Por Aline Fiori (alinefiori05@usp.br)
O 9º Festival Piauí de Jornalismo 2025 deu início à sua programação com Selam Gebrekidan, repórter investigativa do The New York Times, nesta manhã de sábado (06/09). Entre seus trabalhos de investigação, foram destacados a miséria no Haiti, a corrupção no partido de Nelson Mandela, a queda mortal de avião da Ethiopian Airlines e o sequestro de migrantes africanas pelo Estado Islâmico. A conversa foi mediada por Guilherme Henrique, editor digital da Revista piauí, e Flavia Marreiro, editora executiva da BBC Brasil.
Recursos e jornalismo andam lado a lado
A Transparência Internacional classifica o Haiti entre as nações mais corruptas do mundo, que colabora para a miséria do país. O subdesenvolvimento nacional, no entanto, é agravado pelo contínuo pagamento de multas à França. Devido à revolução escrava e sua independência, os descendentes dos senhores recebem dinheiro como uma forma de “recompensação” pela insurreição de 1804. A dimensão dessa multa não era bem conhecida até 2022, ano de publicação da investigação sobre o tema pelo The New York Times.
Gebrekidan relata que a pauta surgiu como um projeto narrativo de Catherine Porter, uma de suas colegas de equipe. Porém, durante a pesquisa, a equipe não obteve acesso às informações . Isso fez a proposta se transformar em uma investigação com pesquisas de arquivo e entrevistas. “Quando percebemos que a França, um país obcecado pela história, não aborda esse assunto nas escolas, quando os investidores de crédito afirmam não ter arquivos é a hora do jornal entrar em ação”, diz.
A equipe consultou milhares de documentos, alguns deles nunca antes revisados por historiadores. A pesquisa elucidou que a economia haitiana foi lesada entre 21 e 115 bilhões de dólares. Quantia que poderia ter sido investida no combate à pobreza no país e às suas infraestruturas deficitárias, como: saúde, educação, saneamento e indústria.

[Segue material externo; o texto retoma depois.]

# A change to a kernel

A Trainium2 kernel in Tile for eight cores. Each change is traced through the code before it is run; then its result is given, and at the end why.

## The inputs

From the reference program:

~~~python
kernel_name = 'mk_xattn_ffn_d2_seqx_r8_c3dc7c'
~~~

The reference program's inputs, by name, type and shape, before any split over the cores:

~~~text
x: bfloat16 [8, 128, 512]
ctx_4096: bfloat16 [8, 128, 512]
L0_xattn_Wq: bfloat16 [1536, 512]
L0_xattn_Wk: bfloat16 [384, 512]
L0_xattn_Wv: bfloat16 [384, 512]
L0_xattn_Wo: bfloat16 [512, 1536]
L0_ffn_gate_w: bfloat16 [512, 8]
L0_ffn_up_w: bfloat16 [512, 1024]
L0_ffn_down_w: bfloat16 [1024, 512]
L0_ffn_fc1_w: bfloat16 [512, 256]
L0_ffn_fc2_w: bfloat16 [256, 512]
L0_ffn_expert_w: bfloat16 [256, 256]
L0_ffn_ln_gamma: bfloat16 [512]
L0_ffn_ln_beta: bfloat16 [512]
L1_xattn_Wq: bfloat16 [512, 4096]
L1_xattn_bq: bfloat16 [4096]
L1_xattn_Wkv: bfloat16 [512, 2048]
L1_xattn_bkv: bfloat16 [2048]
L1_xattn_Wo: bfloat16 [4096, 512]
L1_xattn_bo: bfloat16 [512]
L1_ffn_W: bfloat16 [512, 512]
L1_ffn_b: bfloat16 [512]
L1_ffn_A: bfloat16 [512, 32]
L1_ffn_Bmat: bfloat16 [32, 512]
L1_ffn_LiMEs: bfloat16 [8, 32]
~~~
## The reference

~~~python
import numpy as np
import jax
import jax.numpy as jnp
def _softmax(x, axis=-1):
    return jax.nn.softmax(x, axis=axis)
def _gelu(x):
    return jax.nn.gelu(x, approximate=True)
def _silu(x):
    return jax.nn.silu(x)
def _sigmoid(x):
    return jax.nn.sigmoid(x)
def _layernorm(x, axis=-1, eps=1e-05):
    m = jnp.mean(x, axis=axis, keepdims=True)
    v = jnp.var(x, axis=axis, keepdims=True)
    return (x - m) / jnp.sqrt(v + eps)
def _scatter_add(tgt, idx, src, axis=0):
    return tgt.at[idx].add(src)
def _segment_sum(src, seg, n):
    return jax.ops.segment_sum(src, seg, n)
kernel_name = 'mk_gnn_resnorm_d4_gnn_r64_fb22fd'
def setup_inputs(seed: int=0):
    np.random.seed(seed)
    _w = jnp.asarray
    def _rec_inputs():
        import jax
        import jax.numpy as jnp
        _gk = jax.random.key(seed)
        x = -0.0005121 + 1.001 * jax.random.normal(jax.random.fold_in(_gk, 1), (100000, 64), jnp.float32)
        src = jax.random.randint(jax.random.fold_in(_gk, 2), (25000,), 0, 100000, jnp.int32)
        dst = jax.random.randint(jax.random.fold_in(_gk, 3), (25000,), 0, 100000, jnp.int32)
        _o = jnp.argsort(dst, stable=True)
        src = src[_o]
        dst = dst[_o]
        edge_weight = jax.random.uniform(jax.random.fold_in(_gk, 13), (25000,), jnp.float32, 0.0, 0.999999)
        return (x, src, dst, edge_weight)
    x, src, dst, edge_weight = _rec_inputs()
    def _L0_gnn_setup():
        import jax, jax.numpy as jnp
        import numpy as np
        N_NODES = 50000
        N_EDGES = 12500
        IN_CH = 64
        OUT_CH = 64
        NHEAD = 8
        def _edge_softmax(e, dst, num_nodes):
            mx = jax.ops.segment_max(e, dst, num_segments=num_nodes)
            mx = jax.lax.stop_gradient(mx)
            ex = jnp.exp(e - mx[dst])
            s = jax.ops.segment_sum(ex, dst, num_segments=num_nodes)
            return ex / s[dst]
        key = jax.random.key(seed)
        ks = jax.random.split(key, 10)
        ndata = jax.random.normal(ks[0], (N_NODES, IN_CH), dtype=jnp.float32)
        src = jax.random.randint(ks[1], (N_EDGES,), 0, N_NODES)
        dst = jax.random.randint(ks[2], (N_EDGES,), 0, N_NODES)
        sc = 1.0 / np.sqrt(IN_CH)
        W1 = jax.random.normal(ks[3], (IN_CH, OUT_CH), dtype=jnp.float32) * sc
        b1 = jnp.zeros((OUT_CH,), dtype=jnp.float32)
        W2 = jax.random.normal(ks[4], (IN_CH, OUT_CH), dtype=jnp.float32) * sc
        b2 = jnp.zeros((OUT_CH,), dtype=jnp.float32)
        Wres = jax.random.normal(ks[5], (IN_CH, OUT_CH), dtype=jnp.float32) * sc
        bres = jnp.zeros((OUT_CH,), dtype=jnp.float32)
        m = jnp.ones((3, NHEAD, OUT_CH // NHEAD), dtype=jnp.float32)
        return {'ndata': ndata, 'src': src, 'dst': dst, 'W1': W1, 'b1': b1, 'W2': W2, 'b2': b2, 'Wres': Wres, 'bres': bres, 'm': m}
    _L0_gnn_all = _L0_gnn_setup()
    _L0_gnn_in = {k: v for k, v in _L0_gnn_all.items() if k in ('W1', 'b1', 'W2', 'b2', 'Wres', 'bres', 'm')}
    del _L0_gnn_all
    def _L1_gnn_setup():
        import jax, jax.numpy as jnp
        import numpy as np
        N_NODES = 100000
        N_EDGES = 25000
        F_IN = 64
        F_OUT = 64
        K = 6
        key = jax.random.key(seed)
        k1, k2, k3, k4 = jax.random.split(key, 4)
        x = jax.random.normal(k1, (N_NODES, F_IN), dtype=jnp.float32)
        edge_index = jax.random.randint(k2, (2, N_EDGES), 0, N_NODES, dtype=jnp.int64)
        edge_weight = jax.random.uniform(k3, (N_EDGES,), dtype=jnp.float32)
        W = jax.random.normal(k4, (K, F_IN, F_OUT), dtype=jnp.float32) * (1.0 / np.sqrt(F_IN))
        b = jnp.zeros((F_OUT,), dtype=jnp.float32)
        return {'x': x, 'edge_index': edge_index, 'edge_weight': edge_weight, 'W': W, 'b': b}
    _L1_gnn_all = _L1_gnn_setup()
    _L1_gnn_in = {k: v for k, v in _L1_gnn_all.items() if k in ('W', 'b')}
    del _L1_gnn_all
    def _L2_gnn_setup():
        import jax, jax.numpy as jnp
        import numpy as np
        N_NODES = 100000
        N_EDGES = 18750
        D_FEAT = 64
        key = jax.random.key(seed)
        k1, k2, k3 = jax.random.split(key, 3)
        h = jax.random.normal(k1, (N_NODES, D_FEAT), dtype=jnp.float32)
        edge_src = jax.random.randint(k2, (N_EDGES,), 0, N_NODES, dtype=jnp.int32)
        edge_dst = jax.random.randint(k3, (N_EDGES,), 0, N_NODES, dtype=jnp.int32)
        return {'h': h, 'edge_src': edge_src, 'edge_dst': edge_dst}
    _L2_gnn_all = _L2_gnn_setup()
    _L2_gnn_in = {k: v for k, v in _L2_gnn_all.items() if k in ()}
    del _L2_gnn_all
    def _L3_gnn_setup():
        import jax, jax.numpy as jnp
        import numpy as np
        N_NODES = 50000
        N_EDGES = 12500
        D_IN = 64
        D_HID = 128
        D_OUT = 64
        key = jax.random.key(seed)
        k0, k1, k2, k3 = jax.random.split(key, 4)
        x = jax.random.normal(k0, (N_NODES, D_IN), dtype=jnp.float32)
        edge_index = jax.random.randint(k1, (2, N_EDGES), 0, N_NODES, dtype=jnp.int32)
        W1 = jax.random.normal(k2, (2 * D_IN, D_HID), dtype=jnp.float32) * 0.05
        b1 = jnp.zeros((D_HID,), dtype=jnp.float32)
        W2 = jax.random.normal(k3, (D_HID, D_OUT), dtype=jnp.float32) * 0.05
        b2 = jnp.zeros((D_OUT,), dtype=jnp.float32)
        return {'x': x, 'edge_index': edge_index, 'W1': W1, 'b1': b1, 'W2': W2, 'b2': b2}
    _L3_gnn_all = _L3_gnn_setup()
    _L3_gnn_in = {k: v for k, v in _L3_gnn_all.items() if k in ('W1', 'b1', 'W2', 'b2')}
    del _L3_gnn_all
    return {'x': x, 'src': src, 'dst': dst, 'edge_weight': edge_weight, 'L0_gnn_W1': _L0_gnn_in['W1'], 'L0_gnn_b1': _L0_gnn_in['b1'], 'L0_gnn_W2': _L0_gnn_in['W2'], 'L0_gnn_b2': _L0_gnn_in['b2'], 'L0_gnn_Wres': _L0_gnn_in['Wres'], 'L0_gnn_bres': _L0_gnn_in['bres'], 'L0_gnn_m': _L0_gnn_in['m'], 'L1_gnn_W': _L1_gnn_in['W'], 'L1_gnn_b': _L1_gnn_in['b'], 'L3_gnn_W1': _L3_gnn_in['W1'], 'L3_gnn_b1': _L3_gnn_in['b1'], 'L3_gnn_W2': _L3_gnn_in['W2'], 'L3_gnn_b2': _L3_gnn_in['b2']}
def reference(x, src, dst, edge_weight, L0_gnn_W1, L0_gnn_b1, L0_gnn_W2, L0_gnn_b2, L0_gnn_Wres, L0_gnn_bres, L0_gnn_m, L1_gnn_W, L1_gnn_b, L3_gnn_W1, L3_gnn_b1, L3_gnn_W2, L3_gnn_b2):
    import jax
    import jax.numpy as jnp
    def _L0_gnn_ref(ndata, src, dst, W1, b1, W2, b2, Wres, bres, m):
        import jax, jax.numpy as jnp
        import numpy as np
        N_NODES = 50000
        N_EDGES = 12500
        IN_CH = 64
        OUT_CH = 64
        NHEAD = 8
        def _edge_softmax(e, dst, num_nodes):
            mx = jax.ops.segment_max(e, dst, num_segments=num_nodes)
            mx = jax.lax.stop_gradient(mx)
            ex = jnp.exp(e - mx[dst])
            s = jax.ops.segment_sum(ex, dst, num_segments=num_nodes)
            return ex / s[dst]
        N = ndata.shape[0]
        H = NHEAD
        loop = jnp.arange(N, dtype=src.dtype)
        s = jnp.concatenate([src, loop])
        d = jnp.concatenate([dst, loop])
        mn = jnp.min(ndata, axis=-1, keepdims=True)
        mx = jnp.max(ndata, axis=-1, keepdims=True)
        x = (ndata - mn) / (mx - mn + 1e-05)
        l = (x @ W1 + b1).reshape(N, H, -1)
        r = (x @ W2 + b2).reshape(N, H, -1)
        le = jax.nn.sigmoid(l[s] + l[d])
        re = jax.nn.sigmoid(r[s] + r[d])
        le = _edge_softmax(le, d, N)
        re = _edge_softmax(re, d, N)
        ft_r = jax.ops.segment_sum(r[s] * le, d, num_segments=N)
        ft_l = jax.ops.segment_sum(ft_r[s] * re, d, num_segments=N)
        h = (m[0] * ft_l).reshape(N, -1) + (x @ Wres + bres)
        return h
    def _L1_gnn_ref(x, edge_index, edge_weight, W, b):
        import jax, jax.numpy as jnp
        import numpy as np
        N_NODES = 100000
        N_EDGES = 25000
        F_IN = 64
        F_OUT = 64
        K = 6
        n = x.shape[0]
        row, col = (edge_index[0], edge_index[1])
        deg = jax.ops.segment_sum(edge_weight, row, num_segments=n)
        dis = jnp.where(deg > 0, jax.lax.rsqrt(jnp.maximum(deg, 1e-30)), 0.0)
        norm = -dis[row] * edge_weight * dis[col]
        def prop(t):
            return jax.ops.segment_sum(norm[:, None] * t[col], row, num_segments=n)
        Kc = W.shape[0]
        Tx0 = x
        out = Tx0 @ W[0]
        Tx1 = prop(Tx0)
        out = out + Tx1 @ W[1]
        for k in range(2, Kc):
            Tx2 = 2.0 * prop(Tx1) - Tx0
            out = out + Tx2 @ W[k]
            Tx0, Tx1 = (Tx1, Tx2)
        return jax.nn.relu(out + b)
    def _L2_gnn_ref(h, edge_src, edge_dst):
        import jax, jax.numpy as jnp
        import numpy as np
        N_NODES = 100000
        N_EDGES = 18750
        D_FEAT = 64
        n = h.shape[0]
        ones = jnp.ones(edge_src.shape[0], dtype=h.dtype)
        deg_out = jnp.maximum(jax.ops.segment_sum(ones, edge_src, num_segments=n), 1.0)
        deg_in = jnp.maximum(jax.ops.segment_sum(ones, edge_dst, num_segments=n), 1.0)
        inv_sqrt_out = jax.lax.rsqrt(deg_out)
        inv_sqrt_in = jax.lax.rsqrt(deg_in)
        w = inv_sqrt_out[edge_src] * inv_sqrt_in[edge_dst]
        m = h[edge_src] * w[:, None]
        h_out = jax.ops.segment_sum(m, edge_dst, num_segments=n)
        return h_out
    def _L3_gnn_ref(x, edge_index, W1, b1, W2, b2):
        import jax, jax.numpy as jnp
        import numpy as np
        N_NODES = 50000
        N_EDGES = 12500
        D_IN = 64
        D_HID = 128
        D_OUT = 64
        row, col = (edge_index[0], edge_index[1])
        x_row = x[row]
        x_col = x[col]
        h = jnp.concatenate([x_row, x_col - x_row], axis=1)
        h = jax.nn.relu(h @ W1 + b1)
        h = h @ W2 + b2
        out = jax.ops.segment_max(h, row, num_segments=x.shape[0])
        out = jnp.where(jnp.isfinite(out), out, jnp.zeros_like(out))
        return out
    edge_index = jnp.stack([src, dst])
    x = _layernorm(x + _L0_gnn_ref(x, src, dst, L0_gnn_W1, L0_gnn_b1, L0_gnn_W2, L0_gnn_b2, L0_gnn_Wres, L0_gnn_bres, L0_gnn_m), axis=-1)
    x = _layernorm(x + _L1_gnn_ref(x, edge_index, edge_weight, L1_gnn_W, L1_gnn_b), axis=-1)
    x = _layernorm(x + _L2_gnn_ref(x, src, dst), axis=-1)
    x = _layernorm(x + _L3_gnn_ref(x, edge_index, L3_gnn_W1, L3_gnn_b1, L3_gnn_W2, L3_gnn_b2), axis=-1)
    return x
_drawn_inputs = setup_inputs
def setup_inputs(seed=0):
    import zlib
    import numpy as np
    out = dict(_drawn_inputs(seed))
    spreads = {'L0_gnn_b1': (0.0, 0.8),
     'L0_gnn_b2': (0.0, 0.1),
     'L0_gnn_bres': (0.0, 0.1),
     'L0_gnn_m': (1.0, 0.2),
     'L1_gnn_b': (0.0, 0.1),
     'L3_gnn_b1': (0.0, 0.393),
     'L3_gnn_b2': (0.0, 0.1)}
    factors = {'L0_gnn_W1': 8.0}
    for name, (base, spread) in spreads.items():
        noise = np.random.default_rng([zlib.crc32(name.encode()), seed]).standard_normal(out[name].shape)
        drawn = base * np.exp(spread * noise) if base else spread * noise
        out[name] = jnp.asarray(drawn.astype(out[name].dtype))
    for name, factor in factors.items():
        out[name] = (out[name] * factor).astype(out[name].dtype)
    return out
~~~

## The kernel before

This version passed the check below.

O projeto foi criticado por historiadores – críticas válidas, de acordo com a entrevistada – devido ao tema já ter sido explorado na área antes da publicação da matéria. Gebrekidan conta que as críticas foram previstas pelos editores e, por isso, não trataram a reportagem como um furo jornalístico. “Alguém já sabia. Juntamos as partes, fizemos os cálculos, mas não fomos nós que achamos, foi consultado um arquivo já existente”, aponta.

O desenvolvimento da pauta abrangeu também o banco francês Crédit Industriel et Commercial, financiador da construção da Torre Eiffel, que se beneficiou com empréstimos do Haiti e a influência de Wall Street na ocupação dos Estados Unidos no país no início do século XX.
Foram 14 meses de investigações e a jornalista destaca que a apuração cautelosa só foi possível devido aos recursos do The New York Times. Mas, hoje em dia, Gebrekidan opina que não acha que seria possível fazer uma reportagem como a do Haiti: “esses projetos exigem muitos recursos. Os jornais têm que cobrir a guerra na Ucrânia, a guerra em Gaza, que possuem privilégio na alocação de fundos”.
Cutucando o vespeiro
Gebrekidan investigou outros fenômenos e possui um repertório de investigações amplo. A jornalista nascida na Etiópia já voltou ao seu país de origem para apurar um acidente envolvendo a Ethiopian Airlines – companhia aérea prestigiada pela população etíope. A investigação revelou que o piloto não tinha treinamento adequado sobre o uso do novo software do avião e a revelação gerou consequências à jornalista.
“A resposta [à matéria] foi negativa a ponto de eu receber ameaças de pessoas do governo, de civis nas redes sociais que estavam se mobilizando para encontrar meu endereço. Eles vieram atrás da minha família. Eu tive que deixar a Etiópia muito rapidamente no dia em que aquela história foi publicada. E não consegui retornar desde então”, conta Gebrekidan.
Ela também investigou, durante 18 meses, o sequestro de refugiadas africanas pelo Estado Islâmico para se tornarem escravas sexuais. A confiança de suas fontes foi primordial para o desenvolvimento da matéria: “é algo que precisa de muita sensibilidade. Todas dormiam em colchões muito finos em alojamentos temporários e me deixaram entrar, então dormi lá com elas. Eu comia o que elas comiam, a confiança que você constrói nesse processo. É um relacionamento humano”.
Gebrekidan acrescenta que “essas são histórias diretas e, geralmente, muitas pessoas não se envolvem com elas. Como seres humanos, estamos interessados no que outros seres humanos estão fazendo. Estamos interessados no jornalismo em histórias que fazem mais, que fazem bem que são essencialmente sobre outras pessoas”.